Properties of Ackermann's function

[mathmari]

Hey!

I want to show the following properties of Ackermann's function:

1. $A(x,y)>y$.
   
2. $A(x,y+1)>A(x,y)$.
   
3. If $y_2>y_1$, then $A(x,y_2)>A(x,y_1)$.
   
4. $A(x+1, y) \geq A(x,y+1)$.
   
5. $A(x,y)>x$.
   
6. If $x_2>x_1$, then $A(x_2, y)>A(x_1, y)$.
   
7. $A(x+2, y)>A(x,2y)$.

I have done the following:

1. Induction on $x$.
   
2. Induction on $x$.
   Base case: For $x=0$ we have $A(0,y+1)=y+2>y+1=A(0,y)$, by the definition of $A$.
   
   Inductive hypothesis: We assume that it holds for $x=n$, that means $A(n,y+1)>A(n,y)$ (I.H.x)
   
   Inductive step: We want to show that $A(n+1, y+1)>A(n+1,y)$.
   By the definition of $A$ and by the property $1$ we have $A(n+1, y+1)=A(n,A(n+1, y))>A(n+1,y)$.
   
3. 
   
4. Induction on $y$.
   Base case: For $y=0$ we have $A(x+1, 0)=A(x,1)=A(x,0+1)$.
   
   Inductive hypothesis: We assume that it holds for $y=m$, that means $A(x+1, m) \geq A(x,m+1)$ (I.H.)
   
   Inductive step: We want to show that $A(x+1, m+1) \geq A(x,m+2)$.
   By the definition we have $A(x+1, m+1)=A(x,A(x+1, m))$. By the (I.H.) and the property $1$ we have $A(x+1, m) \geq A(x,m+1)>m+1 \Rightarrow A(x+1, m) \geq A(x,m+1) \geq m+2$. By the property $3$ we have $A(x,A(x+1,m)) \geq A(x,m+2)$. So, we cocnlude that $A(x+1, m+1) \geq A(x,m+2)$.
   
5. By the property $4$ we have $A(x+1, y) \geq A(x,y+1)$. So, we have $A(x,y) \geq A(x-1, y+1) \geq A(x-2, y+2) \geq \dots \geq A(0,x+y)=x+y+1>x$.
   But how can we prove this formally??
   
6. 
   
7. Induction on $y$.
   Base case: For $y=0$ we have by the property $6$ $A(x+2, 0)>A(x,0)=A(x,2 \cdot 0)$.
   
   Inductive hypothesis: We assume that it holds for $y=m$, that means $A(x+2, m)>A(x,2m)$ (I.H.)
   
   Inductive step: We want to show that $A(x+2, m+1) > A(x,2(m+1))$.
   By the definition of $A$ we have $A(x+2, m+1)=A(x+1, A(x+2, m))$. By the (I.H.) we have $A(x+2, m)>A(x,2m)$. By the property $3$ we have $A(x+2, m+1)>A(x+1, A(x,2m))$. By the property $4$ we have $A(x+1, A(x,2m)) \geq A(x,A(x,2m)+1)$ According to the property $1$, $A(x,2m)>2m \Rightarrow A(x,2m) \geq 2m+1$ or equivalently $A(x,2m)+1 \geq 2m+2=2(m+1)$. By the property $3$ we have $A(x,A(x,2m)+1) \geq A(x,2(m+1))$. So, $A(x+2, m+1)>A(x,2(m+1))$.
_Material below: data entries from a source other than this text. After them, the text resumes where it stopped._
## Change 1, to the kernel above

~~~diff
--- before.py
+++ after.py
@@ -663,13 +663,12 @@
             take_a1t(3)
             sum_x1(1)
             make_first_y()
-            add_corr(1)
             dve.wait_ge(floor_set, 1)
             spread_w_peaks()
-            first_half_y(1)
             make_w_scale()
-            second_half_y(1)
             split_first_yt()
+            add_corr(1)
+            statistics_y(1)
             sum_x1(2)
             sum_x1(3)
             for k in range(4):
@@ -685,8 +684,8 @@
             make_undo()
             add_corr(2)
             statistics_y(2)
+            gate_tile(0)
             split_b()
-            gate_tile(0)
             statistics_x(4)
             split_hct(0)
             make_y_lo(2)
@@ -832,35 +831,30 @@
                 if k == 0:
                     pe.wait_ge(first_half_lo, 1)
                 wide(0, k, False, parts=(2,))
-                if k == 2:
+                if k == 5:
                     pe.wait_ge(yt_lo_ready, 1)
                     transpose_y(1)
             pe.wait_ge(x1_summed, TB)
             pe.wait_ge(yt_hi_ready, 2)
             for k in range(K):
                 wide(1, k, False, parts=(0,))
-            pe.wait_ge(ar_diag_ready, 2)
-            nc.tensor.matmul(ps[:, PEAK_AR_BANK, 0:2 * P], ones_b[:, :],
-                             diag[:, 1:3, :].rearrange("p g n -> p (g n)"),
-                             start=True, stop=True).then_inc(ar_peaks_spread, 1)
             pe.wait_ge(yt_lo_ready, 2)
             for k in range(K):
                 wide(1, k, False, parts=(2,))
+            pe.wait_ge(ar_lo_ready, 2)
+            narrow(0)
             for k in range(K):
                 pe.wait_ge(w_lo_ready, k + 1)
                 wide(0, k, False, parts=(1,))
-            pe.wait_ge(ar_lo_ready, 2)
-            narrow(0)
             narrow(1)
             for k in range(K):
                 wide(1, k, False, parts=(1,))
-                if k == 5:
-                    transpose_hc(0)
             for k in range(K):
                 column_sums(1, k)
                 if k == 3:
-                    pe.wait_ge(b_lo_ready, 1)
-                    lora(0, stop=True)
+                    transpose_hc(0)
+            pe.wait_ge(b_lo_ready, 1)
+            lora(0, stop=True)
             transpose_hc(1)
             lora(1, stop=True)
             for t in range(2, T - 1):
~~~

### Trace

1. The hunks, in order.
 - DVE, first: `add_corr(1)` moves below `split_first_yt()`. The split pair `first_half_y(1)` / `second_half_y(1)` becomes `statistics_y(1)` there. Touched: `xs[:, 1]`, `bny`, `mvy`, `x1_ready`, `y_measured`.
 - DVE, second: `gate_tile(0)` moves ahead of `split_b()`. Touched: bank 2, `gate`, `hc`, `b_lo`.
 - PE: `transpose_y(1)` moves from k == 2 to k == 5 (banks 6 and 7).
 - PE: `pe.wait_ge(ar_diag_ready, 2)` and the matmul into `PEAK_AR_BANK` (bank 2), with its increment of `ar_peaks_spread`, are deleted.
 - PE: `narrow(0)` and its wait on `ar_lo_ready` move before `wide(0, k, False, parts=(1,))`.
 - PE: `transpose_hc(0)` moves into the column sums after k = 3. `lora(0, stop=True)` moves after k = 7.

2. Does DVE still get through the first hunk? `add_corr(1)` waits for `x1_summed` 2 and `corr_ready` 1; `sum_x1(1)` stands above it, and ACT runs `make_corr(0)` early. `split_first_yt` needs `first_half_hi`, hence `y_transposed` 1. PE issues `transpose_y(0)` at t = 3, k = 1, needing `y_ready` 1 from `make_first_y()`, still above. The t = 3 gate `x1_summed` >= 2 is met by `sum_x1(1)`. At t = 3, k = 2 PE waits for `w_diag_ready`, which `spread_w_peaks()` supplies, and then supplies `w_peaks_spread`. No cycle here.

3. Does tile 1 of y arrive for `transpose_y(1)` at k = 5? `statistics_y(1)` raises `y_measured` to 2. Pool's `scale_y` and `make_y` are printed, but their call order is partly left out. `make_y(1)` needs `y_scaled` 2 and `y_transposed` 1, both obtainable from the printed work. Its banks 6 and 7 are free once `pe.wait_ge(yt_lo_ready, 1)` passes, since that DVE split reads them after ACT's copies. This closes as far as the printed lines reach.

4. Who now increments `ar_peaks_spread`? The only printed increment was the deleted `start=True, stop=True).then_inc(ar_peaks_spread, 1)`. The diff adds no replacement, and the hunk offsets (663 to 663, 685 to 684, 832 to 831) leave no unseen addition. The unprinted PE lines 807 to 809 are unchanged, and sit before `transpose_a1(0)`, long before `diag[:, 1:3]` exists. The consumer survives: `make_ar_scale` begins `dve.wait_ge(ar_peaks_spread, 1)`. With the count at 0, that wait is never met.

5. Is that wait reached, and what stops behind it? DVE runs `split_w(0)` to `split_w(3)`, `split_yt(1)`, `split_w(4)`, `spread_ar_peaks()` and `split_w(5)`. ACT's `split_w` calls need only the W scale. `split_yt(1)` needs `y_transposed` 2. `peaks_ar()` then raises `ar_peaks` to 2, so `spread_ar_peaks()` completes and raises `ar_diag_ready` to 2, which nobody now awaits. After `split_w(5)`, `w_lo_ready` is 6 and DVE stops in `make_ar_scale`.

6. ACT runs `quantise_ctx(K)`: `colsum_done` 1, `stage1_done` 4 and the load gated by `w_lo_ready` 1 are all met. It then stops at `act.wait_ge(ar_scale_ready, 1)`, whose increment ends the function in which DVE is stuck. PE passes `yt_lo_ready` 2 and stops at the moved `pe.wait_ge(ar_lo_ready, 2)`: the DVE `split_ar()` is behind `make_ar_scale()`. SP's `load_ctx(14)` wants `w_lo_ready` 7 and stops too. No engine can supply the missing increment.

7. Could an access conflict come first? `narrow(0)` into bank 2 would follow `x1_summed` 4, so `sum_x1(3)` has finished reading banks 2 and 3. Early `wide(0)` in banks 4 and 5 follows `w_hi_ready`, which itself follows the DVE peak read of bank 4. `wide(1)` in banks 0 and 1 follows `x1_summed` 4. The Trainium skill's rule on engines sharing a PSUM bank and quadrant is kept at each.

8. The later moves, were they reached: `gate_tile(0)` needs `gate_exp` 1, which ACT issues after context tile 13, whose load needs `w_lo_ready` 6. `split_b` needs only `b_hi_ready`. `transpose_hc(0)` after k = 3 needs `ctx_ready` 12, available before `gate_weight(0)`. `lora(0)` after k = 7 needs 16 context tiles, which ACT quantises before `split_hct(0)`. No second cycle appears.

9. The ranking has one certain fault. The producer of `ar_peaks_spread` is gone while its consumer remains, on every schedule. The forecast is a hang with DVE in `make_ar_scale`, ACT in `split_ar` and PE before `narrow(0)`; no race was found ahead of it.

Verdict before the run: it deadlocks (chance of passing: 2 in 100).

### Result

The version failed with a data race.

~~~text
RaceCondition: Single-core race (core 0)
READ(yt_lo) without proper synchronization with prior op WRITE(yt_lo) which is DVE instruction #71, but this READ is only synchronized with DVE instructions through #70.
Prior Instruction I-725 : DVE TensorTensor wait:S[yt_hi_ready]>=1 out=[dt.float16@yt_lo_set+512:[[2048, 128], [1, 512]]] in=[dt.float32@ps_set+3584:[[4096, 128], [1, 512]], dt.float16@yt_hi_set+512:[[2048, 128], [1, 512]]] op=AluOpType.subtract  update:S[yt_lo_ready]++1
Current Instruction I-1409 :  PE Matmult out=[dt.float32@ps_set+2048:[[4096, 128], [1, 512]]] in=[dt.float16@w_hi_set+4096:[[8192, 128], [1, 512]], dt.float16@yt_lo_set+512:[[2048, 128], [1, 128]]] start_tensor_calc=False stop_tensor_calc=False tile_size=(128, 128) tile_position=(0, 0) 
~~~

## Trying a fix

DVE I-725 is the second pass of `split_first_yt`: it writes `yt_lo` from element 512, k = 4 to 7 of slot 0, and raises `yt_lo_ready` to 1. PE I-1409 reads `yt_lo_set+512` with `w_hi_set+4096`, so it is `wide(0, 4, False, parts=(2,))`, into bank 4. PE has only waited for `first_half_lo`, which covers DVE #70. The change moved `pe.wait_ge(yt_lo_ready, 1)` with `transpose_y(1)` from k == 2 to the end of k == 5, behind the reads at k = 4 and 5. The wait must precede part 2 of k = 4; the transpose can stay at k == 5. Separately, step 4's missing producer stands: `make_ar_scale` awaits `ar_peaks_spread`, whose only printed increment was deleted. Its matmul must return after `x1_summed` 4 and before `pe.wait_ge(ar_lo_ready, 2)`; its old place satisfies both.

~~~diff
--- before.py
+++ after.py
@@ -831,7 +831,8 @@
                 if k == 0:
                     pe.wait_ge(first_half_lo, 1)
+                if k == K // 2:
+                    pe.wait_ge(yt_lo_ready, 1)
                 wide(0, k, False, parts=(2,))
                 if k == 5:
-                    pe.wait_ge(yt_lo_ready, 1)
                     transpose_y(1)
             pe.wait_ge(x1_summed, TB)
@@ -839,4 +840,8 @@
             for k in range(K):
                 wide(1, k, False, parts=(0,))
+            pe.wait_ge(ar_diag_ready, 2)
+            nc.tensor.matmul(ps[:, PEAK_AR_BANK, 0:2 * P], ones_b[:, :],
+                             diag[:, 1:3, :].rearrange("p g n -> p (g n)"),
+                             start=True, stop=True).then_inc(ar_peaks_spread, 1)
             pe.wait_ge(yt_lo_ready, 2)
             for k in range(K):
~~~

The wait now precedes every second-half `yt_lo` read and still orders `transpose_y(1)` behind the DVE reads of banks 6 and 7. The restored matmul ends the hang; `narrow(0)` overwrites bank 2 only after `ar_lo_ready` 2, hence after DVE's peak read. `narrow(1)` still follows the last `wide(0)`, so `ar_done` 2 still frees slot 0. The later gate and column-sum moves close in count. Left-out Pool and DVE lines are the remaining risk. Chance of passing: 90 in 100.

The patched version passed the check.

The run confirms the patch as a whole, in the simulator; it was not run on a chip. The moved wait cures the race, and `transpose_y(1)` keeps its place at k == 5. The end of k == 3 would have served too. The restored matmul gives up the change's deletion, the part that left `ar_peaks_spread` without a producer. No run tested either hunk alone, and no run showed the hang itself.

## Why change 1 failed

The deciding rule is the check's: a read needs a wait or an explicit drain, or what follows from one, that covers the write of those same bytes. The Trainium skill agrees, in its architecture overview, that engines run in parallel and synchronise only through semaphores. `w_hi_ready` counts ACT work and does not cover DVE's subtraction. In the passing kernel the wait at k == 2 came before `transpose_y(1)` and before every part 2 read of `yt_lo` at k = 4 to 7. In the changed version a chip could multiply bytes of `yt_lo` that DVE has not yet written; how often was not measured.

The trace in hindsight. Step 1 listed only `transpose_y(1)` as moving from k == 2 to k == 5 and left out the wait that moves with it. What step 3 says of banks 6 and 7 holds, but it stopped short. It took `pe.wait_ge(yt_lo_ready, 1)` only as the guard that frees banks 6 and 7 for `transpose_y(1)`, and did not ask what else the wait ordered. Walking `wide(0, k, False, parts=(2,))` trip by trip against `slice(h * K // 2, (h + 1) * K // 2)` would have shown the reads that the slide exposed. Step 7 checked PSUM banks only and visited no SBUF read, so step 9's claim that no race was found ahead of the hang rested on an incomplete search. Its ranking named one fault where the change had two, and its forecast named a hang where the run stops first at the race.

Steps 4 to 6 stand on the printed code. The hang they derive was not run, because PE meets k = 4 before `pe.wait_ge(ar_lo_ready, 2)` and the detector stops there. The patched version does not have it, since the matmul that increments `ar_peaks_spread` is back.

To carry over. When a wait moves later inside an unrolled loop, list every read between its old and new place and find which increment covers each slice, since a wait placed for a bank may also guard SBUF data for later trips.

Is this correct?? Could I improve something?? (Wondering)

Could you give me some hints to prove the properties $3, 6$ ?? (Wondering)

 

[mathmari]

At the proof of the properties $3$ and $6$ do we use the properties $2$ and $4$ respectively?

But how? (Wondering)

For example, for the property $3$ would the proof be as follows?

Induction on $x$.

Base case: For $x=0$ we have $A(0,y_2)=y_2+1>y_1+1=A(0,y_1)$

Inductive hypothesis: We assume that it holds for $x=n$, that means $A(n,y_2)>A(n,y_1)$ (I.H)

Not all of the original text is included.